T4579A is not an ordinary synonymous mutation. It happens very often for a T to A mutation. It creates a TRS-like sequence CTAAACGA and it is often seen together with A4576T, which extends it to CTCTAAACGA. @ryhisner @alurqu

T4579A is also in FE.1.1 cc @ryhisner

[alurqu]

S

T4579A is not an ordinary synonymous mutation. It happens very often for a T to A mutation. It creates a TRS-like sequence CTAAACGA and it is often seen together with A4576T, which extends it to CTCTAAACGA. @ryhisner @alurqu

T4579A is also in FE.1.1 cc @ryhisner

It looks to me like you're starting the sequence from 4577 or, with A4576T, from 4575.

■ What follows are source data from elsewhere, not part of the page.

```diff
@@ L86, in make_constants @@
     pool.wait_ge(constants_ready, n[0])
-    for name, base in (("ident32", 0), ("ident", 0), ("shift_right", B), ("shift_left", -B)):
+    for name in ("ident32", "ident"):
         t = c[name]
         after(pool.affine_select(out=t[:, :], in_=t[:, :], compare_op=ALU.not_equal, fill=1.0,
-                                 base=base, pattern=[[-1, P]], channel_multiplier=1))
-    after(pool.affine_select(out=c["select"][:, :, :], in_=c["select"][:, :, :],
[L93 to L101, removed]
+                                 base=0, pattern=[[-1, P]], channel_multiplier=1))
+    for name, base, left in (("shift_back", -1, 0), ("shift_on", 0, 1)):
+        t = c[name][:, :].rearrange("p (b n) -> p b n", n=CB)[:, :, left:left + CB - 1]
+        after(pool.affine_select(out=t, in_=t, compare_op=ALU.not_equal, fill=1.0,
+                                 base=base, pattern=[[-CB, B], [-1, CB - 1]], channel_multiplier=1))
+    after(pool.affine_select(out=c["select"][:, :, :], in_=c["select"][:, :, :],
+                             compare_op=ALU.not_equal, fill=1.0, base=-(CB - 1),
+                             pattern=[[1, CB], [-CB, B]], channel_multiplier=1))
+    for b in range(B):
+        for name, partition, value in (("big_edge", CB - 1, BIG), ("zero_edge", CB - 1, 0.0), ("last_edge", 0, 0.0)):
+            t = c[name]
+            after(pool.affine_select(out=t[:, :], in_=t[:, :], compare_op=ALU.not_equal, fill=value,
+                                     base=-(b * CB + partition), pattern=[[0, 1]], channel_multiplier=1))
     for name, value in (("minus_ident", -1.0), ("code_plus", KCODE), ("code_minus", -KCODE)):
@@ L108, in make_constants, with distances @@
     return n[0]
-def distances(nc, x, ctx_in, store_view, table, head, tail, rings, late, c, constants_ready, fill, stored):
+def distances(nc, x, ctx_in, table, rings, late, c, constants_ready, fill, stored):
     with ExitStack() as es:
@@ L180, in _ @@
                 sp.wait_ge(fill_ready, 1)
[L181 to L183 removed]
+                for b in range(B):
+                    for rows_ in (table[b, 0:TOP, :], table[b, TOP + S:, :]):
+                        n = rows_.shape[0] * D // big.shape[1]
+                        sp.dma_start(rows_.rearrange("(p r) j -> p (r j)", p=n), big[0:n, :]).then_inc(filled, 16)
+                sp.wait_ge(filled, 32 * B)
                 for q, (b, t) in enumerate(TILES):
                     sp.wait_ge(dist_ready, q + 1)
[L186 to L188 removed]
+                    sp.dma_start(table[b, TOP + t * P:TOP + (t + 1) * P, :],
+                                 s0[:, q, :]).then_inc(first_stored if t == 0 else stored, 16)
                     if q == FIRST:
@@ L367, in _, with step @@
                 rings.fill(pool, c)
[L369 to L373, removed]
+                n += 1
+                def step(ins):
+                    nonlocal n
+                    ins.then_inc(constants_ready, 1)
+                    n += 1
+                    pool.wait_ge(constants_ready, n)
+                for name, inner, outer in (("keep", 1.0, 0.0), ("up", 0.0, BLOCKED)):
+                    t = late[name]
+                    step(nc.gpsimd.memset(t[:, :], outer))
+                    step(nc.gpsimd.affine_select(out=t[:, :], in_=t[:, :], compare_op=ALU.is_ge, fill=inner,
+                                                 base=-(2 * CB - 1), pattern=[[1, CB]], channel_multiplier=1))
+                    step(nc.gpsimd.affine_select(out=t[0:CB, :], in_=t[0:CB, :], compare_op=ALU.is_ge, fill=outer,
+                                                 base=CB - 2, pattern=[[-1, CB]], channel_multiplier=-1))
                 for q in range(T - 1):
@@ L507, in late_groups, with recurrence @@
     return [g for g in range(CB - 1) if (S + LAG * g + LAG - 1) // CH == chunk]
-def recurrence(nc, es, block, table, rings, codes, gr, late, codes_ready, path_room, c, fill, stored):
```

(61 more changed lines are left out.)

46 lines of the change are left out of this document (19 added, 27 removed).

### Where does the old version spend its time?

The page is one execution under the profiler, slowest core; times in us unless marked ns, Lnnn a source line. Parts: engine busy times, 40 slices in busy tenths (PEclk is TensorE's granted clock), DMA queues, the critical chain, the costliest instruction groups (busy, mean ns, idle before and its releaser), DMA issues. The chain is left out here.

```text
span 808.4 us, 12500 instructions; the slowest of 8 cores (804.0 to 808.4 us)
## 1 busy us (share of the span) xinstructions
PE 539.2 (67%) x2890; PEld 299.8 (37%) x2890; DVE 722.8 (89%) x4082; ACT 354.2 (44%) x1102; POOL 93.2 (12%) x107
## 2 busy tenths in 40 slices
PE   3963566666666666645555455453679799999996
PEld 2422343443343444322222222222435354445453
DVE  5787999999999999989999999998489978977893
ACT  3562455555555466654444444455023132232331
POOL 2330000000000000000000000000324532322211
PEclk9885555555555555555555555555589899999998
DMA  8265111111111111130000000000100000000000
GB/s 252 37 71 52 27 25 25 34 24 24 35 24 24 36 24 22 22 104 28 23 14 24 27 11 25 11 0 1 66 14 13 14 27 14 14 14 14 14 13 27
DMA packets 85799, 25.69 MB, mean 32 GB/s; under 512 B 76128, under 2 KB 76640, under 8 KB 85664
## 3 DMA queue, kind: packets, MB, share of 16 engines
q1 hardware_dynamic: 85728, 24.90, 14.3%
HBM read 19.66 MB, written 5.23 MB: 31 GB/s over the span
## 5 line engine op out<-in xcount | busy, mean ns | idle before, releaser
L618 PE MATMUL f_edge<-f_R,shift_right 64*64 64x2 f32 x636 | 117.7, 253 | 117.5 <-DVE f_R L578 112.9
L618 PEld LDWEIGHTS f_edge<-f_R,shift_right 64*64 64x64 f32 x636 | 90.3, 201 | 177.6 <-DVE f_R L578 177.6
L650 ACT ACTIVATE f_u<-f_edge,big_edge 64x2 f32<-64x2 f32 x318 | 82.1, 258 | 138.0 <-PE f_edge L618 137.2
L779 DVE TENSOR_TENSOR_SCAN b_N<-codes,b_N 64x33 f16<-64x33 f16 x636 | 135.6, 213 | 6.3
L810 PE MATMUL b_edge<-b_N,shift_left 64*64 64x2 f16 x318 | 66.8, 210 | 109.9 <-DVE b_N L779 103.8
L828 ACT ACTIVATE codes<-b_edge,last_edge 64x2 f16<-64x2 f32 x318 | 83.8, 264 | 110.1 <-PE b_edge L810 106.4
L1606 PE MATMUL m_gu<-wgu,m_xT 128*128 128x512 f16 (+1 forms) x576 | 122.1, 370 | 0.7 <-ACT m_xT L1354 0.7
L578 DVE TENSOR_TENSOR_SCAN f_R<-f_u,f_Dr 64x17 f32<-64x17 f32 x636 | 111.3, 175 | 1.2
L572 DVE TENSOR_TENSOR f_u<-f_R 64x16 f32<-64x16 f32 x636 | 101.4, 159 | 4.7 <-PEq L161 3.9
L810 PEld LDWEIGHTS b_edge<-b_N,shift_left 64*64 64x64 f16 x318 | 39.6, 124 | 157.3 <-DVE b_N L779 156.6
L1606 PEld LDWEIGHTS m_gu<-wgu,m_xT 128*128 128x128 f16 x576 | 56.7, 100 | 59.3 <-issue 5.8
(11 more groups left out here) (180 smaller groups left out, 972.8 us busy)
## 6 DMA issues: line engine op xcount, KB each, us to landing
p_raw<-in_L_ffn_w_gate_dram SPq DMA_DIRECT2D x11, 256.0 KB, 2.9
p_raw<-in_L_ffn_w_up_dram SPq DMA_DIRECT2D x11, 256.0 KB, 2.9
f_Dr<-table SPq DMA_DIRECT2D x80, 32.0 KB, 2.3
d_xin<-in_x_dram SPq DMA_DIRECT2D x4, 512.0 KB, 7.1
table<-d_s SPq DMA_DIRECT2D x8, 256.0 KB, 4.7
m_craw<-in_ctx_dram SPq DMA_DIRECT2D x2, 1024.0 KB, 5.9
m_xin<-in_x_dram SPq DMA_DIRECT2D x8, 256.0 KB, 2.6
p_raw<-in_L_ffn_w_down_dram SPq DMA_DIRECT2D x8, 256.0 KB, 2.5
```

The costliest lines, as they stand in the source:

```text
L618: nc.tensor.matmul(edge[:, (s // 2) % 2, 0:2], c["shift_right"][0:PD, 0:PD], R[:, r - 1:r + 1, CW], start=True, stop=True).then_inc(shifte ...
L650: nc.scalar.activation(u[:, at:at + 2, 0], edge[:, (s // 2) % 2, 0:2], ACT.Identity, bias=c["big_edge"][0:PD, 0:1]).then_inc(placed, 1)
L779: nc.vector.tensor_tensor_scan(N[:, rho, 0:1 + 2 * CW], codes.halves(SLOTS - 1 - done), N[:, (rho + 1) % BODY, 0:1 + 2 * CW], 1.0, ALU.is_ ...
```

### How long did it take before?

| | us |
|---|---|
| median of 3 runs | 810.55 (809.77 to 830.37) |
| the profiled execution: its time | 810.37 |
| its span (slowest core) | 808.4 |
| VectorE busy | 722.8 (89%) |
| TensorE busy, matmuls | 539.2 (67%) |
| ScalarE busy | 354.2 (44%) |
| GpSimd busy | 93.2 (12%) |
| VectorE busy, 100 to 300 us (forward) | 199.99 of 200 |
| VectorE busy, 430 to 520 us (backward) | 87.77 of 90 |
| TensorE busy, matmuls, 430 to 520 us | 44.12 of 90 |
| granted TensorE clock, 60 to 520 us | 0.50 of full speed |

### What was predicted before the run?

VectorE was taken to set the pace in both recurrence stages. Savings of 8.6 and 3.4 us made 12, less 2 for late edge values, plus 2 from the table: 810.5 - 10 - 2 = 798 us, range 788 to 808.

My attention also goes to the sequence starting from 4580: In WT, that's AACGATC compared to the canonical sarbecoronavirus TRS-B AACGAAC. 4585 differs, but it is close enough to do something as is the WT TRS-B UACGACC for ORF4/E? Could extended homology from T4579A boost that? I'll also note that T4585A has been sampled 277 times including twice in the last six months.

If a new TRS-B near 4580 does become active, the next start codon may be out-of-frame at 4590 to 4592 with a stop codon at 4623 to 4625. So assuming no intervening mutations to add or remove stop codons in this frame, it might encode an only 11-residue peptide which, if I have translated correctly, would be MKLLLQCHLAM.